The following are basic stats of these two datasets.

FEMNIST

Overview: Image Dataset
Details: 3500 users, 62 different classes (10 digits, 26 lowercase, 26 uppercase), images are 28 by 28 pixels (with option to make them all 128 by 128 pixels)
Task: Image Classification

Shakespeare

Overview: Text Dataset of Shakespeare Dialogues
Details: 1129 users (reduced to 660 with our choice of sequence length.)
Task: Next-Character Prediction

The datasets are non-IID (independent and identically distributed) in nature.

split_type: There are two options for these two datasets: iid and niid, representing IID data simulation and non-IID data simulation.

Five hyper-parameters determine the simulated dataset: min_size, data_amount, iid_fraction, tran_test_split, and user.

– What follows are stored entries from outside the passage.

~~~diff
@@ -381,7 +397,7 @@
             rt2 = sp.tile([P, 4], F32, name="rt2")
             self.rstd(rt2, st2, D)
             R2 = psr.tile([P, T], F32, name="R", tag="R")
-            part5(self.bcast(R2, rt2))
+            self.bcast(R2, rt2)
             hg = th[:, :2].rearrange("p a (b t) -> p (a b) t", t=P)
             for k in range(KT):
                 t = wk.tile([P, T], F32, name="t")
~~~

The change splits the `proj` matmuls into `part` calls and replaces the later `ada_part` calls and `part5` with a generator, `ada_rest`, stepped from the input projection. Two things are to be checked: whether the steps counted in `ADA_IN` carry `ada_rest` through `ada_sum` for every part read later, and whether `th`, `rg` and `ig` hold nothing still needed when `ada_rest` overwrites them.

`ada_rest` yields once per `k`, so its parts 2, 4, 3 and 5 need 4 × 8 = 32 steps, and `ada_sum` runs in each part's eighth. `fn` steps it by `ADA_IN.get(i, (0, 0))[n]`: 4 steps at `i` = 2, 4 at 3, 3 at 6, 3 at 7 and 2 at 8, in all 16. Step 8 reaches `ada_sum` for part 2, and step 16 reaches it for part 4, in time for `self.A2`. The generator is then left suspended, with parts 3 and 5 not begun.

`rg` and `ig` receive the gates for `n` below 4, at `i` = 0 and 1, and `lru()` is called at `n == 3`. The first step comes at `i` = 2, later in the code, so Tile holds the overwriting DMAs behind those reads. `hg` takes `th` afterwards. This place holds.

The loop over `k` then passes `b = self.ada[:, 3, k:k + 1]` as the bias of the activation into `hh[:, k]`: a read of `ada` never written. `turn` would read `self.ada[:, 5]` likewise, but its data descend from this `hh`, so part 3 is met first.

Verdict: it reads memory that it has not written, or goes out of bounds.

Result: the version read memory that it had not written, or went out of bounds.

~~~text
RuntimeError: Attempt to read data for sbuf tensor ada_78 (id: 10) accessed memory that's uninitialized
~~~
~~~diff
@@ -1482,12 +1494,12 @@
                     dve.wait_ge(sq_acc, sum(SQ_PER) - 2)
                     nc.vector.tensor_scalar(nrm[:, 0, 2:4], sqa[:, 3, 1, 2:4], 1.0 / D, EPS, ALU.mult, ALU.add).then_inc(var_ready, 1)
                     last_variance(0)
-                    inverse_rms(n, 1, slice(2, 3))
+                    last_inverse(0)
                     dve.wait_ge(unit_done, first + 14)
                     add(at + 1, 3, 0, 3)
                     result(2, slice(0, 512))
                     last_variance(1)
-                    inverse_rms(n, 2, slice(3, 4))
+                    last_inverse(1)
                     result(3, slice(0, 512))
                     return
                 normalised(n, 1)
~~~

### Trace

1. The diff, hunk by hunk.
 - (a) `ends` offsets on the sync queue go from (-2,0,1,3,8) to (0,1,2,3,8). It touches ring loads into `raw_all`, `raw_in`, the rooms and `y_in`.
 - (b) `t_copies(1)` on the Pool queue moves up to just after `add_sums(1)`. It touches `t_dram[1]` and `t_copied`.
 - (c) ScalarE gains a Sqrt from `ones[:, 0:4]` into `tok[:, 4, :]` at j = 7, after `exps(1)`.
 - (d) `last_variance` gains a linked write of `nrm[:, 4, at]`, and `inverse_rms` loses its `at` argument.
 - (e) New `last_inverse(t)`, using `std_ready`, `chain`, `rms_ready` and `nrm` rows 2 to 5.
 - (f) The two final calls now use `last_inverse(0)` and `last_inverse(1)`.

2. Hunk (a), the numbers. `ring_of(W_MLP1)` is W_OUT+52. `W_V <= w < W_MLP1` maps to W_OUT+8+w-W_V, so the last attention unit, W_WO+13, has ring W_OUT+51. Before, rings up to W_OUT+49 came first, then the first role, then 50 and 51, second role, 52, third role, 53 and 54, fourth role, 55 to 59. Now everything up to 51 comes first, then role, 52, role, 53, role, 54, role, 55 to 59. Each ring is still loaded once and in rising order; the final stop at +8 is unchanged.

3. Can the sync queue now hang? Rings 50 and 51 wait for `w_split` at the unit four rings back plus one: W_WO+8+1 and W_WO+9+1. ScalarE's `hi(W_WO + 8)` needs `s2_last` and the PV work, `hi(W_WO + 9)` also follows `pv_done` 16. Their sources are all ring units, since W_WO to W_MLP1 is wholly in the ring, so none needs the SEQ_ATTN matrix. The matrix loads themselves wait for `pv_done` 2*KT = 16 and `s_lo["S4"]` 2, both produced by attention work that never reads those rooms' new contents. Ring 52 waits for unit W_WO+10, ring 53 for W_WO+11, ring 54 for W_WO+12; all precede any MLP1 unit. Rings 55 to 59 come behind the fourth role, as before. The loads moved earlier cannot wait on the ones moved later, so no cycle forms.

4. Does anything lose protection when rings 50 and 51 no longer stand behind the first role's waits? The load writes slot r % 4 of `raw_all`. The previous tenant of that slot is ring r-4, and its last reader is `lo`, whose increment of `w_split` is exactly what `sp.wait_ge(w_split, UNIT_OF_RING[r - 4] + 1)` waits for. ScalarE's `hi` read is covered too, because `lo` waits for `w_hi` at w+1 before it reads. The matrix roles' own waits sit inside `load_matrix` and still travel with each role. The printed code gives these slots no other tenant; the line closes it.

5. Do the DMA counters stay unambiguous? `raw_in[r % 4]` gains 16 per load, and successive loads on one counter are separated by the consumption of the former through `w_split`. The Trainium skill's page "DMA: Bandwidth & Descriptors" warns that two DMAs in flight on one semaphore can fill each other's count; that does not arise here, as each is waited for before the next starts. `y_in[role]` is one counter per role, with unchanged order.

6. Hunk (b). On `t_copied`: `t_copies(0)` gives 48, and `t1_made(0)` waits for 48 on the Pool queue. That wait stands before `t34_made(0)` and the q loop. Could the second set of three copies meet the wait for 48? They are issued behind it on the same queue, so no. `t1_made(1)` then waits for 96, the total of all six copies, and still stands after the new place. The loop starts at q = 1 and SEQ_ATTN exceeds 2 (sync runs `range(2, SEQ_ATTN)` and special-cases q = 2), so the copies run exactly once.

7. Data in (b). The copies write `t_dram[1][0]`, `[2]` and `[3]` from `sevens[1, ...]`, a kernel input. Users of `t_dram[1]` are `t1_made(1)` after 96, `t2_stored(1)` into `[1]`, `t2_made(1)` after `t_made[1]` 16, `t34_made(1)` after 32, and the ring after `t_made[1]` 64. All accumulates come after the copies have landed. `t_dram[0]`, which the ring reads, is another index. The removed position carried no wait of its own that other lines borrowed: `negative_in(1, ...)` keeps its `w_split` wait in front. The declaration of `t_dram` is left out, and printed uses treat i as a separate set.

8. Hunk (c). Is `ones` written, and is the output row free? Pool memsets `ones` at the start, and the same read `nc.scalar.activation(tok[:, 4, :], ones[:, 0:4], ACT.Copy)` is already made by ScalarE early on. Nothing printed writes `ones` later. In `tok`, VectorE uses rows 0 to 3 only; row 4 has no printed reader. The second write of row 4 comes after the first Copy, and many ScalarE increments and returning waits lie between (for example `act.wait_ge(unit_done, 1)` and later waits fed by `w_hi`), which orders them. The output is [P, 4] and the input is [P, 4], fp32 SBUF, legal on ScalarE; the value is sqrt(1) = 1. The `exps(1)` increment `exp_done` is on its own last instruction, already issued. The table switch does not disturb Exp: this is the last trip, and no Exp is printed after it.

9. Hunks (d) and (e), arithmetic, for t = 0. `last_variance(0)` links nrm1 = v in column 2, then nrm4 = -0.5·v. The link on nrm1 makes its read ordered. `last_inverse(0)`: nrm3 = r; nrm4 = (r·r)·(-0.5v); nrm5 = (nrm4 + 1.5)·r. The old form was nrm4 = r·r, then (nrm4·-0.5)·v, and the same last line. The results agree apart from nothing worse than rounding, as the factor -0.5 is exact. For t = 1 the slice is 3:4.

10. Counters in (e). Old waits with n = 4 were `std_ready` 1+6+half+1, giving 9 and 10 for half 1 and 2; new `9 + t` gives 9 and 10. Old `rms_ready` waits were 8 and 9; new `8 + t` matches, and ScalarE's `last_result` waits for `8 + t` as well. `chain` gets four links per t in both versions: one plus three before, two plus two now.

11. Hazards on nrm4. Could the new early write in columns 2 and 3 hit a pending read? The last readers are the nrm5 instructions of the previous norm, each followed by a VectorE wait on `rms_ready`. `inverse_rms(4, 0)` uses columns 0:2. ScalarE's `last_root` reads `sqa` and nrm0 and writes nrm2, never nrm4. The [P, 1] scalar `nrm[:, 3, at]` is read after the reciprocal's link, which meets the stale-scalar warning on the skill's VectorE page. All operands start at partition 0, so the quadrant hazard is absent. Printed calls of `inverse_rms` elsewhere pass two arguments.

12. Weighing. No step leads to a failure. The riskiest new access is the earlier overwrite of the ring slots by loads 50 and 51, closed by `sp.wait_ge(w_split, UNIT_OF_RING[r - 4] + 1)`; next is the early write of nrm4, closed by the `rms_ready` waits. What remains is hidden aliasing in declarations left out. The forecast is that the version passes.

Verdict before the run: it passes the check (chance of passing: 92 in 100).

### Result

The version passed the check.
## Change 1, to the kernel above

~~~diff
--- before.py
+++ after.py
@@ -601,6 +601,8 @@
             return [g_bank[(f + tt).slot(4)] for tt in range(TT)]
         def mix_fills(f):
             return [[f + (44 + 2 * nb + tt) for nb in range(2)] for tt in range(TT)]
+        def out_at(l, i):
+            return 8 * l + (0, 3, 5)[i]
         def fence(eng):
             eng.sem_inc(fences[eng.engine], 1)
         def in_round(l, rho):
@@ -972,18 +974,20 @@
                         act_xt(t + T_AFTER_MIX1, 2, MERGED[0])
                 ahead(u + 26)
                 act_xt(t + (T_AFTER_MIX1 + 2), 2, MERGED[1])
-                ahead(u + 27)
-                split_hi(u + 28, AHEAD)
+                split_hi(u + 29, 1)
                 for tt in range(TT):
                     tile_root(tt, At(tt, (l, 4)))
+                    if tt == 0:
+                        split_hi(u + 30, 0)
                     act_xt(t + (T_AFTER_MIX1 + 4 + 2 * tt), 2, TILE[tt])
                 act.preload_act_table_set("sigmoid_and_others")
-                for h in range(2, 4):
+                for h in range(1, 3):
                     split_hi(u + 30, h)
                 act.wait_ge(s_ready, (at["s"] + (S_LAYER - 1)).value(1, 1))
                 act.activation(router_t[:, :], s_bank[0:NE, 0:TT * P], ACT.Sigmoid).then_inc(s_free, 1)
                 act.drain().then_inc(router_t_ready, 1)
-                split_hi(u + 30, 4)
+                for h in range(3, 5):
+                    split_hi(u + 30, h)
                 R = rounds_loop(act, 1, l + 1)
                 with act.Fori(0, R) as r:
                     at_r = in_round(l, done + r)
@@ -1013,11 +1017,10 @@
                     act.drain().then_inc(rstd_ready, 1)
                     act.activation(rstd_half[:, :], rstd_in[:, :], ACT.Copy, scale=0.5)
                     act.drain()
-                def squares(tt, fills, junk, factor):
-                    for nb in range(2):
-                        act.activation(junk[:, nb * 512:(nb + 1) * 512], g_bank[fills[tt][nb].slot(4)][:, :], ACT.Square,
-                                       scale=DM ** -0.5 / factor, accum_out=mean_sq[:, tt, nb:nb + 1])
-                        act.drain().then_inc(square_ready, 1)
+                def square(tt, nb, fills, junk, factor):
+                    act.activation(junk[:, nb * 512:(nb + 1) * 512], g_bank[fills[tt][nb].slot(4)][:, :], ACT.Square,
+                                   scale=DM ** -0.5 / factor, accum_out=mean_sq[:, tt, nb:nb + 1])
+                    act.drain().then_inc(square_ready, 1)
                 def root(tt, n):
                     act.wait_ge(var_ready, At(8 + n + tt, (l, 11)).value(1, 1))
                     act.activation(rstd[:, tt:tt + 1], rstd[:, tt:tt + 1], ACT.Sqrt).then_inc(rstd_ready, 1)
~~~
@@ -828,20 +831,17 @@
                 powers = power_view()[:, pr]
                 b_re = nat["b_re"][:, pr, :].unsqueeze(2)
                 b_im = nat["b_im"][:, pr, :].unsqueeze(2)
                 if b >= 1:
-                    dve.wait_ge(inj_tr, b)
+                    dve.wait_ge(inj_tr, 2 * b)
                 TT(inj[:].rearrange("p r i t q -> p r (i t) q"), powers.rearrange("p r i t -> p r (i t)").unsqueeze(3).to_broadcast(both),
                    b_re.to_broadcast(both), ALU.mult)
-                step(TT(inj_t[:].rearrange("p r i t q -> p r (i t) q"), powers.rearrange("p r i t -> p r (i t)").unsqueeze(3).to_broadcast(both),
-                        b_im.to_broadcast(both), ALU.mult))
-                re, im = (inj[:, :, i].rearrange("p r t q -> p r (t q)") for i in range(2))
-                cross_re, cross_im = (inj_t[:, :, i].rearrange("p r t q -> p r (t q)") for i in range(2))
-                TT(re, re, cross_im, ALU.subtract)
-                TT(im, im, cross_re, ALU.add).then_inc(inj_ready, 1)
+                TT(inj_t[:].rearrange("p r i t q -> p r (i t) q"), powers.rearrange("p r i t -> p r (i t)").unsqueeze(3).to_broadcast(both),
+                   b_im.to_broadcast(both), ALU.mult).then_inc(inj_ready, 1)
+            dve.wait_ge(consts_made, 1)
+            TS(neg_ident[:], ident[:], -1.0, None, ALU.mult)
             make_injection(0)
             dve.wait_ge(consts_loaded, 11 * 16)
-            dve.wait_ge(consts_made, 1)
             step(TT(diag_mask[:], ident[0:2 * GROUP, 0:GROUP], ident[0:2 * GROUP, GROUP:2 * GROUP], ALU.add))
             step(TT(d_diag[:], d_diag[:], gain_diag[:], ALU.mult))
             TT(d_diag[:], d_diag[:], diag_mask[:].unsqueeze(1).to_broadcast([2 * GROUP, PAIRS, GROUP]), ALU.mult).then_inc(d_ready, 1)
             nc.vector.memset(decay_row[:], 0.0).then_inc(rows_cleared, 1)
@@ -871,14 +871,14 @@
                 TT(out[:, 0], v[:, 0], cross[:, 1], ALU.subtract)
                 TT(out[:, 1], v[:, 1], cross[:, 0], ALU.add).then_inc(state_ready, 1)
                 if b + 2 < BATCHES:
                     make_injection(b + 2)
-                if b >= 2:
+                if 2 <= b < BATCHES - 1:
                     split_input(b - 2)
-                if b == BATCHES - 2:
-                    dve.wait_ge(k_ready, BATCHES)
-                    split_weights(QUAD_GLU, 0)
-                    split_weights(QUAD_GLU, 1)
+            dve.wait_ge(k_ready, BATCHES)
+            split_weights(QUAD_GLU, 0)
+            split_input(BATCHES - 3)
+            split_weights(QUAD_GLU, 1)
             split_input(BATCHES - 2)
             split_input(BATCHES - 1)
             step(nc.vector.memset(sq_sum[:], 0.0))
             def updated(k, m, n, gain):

user is a boolean that determines whether to partition the dataset to train test group by user or samples. user: True means partitioning users of the dataset into train-test groups, i.e. some users are for training, some users are for testing. user: False means partitioning each users’ samples into train-test groups, i.e. data in each client is partitioned into training set and testing set.

Note: we normally use test_mode: test_in_clients for these two datasets.

IID Simulation

In IID simulation, data are randomly partitioned into multiple clients.

The number of clients is determined by data_amount and iid_fraction.

Non-IID Simulation

Since FEMNIST and Shakespeare are non-IID in nature, each user of the dataset is regarded as a client.

data_amount determine the number of clients participate in training.

CIFAR-10 and CIFAR-100 Datasets

The CIFAR-10 dataset consists of 60000 32x32 colour images in 10 classes, with 6000 images per class. There are 50000 training images and 10000 test images.

The CIFAR-100 dataset consists of 60000 32x32 colour images in 100 classes, with 600 images per class. There are 50000 training images and 10000 test images.

split_type: There are three options for CIFAR datasets: iid, dir, and class.

Three hyper-parameters determine the simulated dataset: num_of_clients, class_per_client, and alpha.

IID Simulation

In IID simulation, the training images of the datasets are randomly partitioned into num_of_clients clients.

Non-IID Simulation

We can simulate non-IID CIFAR datasets by Dirichlet process (dir) or by label class (class).

alpha controls the level of heterogeneity for dir simulation.

class_per_client determines the number of classes in each client.

Customize Datasets

COALA also supports integrating with customized dataset to simulate federated learning.

You can use the following classes to integrate customized dataset: FederatedImageDataset, FederatedTensorDataset, and FederatedTorchDataset.

The simplest way is to use FederatedTorchDataset. Here is the pseudo code for constructing new datasets with this class.

# Define client ids
clients = ["client_1", "client_2"]

# Construct the dataloader for each client. 
# The dataloader is the default PyTorch DataLoader type.
train_sets = {}
for client in clients:
  train_loader = DataLoader(training_data, batch_size=64, shuffle=True)
  train_sets[client] = train_loader

# Suppose there is only only one test data on the server
test_set = DataLoader(test_data, batch_size=64, shuffle=False) 

# Construct federated training datasets.
train_data = FederatedTorchDataset(train_sets, clients, is_loaded=False)
test_data = FederatedTorchDataset(test_set, clients, is_loaded=False)

# Then you can use the train_data and test_data by registering them via high-level apis.
coala.register_dataset(train_data, test_data)

You can refer to application folder under the root directory for specific examples.

Create Your Own Federated Dataset

In case that the provided federated dataset class is not enough, you can implement your own federated dataset by inherit and implement FederatedDataset.

You can refer to FederatedImageDataset, FederatedTensorDataset, and FederatedTorchDataset on how to implement.